Der VW Sharan II bietet jede Menge Platz für Last und Leute. Das hohe Gewicht geht aber auf die Achsen und macht Probleme bei der HU.
Großraumlimousinen bieten reichlich Platz und schlucken viel Gepäck. Eine der erfolgreichsten in Deutschland war der VW Sharan. Die zweite Generation ging 2022 nach fast 12 Jahren Bauzeit ohne Nachfolger in Rente. Die aktuellen Gebrauchwagenpreise beginnen bei rund 4.000 Euro für Fahrzeuge mit hoher Laufleistung.

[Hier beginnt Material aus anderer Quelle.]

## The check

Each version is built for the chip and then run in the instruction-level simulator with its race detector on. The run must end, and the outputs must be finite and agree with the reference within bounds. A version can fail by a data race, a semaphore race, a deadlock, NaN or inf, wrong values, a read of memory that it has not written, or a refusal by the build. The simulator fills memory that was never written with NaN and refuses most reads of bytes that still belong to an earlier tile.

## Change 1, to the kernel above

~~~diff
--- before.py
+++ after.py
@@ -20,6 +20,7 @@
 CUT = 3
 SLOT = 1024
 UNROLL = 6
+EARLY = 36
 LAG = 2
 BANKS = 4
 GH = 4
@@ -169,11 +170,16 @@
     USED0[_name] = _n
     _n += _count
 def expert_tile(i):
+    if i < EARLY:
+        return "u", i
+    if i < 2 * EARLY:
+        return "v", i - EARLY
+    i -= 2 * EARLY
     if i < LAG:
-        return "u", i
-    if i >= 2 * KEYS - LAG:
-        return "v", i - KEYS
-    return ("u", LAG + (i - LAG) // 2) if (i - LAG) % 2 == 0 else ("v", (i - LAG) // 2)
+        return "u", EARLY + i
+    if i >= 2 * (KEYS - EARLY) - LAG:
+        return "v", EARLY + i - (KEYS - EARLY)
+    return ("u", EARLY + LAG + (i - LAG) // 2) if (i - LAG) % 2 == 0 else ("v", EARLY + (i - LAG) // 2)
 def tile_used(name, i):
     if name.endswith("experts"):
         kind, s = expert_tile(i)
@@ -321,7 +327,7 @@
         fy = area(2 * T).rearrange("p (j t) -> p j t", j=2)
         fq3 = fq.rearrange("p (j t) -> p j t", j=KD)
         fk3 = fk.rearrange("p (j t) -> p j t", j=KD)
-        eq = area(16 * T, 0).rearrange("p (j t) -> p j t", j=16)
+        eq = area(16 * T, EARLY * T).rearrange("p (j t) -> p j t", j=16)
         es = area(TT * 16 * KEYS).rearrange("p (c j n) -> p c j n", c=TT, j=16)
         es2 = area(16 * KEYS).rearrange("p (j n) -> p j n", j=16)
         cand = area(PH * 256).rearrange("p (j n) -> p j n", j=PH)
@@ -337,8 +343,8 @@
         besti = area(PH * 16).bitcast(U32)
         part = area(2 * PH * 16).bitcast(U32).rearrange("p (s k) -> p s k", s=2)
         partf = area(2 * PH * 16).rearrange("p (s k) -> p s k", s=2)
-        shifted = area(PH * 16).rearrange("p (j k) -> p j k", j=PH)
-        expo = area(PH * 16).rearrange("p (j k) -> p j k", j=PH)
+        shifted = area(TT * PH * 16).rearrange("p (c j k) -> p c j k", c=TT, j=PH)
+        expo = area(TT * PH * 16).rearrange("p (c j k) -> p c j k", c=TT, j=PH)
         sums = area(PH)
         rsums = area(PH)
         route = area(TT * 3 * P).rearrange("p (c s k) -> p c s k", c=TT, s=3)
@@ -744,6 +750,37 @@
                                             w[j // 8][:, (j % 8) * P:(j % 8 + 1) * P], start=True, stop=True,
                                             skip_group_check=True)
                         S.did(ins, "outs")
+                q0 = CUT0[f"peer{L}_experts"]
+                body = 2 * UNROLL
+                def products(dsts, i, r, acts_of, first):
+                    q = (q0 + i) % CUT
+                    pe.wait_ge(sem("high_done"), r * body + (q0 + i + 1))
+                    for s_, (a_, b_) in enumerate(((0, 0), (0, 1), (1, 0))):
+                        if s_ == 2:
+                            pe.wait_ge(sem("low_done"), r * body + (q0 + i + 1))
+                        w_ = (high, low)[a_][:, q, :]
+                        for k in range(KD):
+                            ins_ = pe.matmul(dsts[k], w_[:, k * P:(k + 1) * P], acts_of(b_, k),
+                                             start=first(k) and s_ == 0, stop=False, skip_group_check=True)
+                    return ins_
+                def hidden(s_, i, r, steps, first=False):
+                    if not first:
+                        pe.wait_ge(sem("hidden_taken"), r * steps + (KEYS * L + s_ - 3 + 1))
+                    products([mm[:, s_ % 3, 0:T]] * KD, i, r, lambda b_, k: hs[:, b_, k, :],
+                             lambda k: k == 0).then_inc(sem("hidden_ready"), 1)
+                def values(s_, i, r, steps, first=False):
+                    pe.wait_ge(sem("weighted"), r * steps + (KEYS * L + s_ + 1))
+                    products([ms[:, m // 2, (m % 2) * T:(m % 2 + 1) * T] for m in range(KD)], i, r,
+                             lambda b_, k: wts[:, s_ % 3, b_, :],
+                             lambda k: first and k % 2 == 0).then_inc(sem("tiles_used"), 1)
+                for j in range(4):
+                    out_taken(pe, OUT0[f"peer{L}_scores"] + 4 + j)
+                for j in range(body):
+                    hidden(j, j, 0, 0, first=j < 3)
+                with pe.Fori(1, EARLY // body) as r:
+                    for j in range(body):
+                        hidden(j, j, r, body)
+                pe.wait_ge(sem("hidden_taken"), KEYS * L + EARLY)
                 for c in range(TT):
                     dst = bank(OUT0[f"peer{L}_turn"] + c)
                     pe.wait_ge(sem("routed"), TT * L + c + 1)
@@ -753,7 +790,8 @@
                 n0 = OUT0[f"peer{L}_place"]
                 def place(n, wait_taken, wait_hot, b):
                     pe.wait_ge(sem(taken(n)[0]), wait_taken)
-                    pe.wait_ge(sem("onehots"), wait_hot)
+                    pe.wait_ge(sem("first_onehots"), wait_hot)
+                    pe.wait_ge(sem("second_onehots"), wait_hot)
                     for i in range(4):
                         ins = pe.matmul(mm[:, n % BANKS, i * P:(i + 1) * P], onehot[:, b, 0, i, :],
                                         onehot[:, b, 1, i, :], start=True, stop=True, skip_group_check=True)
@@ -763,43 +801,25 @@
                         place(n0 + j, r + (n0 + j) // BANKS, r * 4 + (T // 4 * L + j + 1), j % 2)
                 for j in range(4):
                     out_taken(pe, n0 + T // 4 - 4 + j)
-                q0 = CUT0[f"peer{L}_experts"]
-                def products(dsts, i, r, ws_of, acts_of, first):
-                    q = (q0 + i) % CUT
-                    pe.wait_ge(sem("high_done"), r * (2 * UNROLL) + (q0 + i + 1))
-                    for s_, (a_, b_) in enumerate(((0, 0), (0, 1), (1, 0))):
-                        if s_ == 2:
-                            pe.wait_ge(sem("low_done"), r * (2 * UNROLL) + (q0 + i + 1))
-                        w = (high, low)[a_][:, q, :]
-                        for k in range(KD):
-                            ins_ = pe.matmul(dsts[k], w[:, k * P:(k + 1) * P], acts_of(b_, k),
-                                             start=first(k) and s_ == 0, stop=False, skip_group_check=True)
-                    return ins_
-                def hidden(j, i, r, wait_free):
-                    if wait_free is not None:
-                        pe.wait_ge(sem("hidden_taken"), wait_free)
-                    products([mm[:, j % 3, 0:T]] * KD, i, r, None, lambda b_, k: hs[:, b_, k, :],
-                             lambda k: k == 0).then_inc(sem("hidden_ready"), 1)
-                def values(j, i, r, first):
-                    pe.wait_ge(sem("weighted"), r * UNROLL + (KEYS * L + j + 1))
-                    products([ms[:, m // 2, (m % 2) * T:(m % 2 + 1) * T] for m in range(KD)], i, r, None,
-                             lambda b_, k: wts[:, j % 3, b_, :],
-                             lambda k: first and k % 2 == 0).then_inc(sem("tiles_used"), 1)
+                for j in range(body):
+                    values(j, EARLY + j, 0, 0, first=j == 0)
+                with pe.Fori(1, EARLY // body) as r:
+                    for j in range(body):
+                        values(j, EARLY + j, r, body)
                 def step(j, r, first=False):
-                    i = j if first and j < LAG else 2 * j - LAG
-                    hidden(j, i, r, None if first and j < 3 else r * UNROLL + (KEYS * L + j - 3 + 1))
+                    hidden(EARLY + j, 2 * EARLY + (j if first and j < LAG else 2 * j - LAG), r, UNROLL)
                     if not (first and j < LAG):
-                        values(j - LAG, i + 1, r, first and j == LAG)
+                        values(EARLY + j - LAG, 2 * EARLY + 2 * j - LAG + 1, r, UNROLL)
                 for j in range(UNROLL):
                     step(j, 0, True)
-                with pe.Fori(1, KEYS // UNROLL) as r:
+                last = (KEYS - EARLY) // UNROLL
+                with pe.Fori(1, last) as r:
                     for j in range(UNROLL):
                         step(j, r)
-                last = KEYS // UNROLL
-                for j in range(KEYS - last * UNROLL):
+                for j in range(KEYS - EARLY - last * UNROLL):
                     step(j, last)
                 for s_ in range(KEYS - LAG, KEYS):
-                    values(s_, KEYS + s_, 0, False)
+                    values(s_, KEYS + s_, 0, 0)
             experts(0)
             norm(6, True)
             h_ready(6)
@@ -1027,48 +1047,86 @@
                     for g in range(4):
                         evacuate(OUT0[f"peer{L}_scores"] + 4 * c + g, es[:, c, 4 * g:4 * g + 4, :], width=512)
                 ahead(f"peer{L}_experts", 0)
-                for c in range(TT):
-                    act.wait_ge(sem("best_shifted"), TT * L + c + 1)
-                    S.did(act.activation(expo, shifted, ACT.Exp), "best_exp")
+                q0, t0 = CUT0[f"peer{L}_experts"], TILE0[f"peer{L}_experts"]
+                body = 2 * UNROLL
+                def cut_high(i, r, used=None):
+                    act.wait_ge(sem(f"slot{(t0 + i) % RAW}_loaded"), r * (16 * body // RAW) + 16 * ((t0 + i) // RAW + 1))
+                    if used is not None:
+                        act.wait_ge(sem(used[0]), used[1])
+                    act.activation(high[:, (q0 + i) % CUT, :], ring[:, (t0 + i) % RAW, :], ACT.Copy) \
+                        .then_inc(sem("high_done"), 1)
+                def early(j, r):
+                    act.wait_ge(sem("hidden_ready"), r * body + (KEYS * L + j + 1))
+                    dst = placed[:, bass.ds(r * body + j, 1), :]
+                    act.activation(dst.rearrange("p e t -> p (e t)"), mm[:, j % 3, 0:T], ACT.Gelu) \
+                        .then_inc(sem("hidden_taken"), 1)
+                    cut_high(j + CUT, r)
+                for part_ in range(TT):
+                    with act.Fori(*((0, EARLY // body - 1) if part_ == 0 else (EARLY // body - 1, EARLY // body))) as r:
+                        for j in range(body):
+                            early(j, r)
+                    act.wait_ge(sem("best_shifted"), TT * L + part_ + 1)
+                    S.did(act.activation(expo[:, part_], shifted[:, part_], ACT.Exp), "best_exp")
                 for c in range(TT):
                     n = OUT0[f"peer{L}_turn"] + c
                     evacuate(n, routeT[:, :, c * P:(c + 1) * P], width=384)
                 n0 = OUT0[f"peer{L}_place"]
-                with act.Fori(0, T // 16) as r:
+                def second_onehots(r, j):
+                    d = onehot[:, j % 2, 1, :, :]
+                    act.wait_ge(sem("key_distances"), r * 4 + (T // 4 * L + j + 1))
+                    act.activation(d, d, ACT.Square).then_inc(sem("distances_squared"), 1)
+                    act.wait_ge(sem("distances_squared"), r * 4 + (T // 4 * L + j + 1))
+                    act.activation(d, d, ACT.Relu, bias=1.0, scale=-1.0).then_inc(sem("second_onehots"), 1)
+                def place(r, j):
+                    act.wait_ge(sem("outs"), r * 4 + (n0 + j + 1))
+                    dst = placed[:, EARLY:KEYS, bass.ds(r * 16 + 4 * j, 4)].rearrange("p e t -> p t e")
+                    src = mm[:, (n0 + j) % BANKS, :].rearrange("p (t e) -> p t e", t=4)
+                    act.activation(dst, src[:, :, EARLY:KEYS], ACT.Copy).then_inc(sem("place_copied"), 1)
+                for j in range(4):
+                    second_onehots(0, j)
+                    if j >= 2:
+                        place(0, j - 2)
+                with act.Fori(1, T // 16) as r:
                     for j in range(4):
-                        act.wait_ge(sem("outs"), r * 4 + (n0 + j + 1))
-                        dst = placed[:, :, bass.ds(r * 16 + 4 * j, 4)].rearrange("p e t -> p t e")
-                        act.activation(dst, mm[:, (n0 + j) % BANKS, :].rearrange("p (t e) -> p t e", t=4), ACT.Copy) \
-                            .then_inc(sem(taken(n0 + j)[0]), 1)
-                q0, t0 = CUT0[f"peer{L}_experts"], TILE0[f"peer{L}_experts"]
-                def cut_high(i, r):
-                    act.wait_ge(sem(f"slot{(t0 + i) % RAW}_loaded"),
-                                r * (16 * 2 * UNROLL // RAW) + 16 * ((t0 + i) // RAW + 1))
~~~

Über alle Jahrgänge liegen die Mängelquoten des Sharan II über dem Schnitt aller geprüften Fahrzeuge. Der TÜV findet bereits ab der ersten Hauptuntersuchung (HU) überdurchschnittlich häufig Mängel an der Achsaufhängung. Das hohe Gewicht fordert seinen Tribut. Bei älteren Jahrgängen rücken defekte Dämpfer in den Fokus der Experten. Hoher Verschleiß der Bremsscheiben sowie verstellte Scheinwerfer fallen ebenfalls schon früh negativ auf. Ölverlust ist zudem vor allem bei älteren Modellen ein Thema.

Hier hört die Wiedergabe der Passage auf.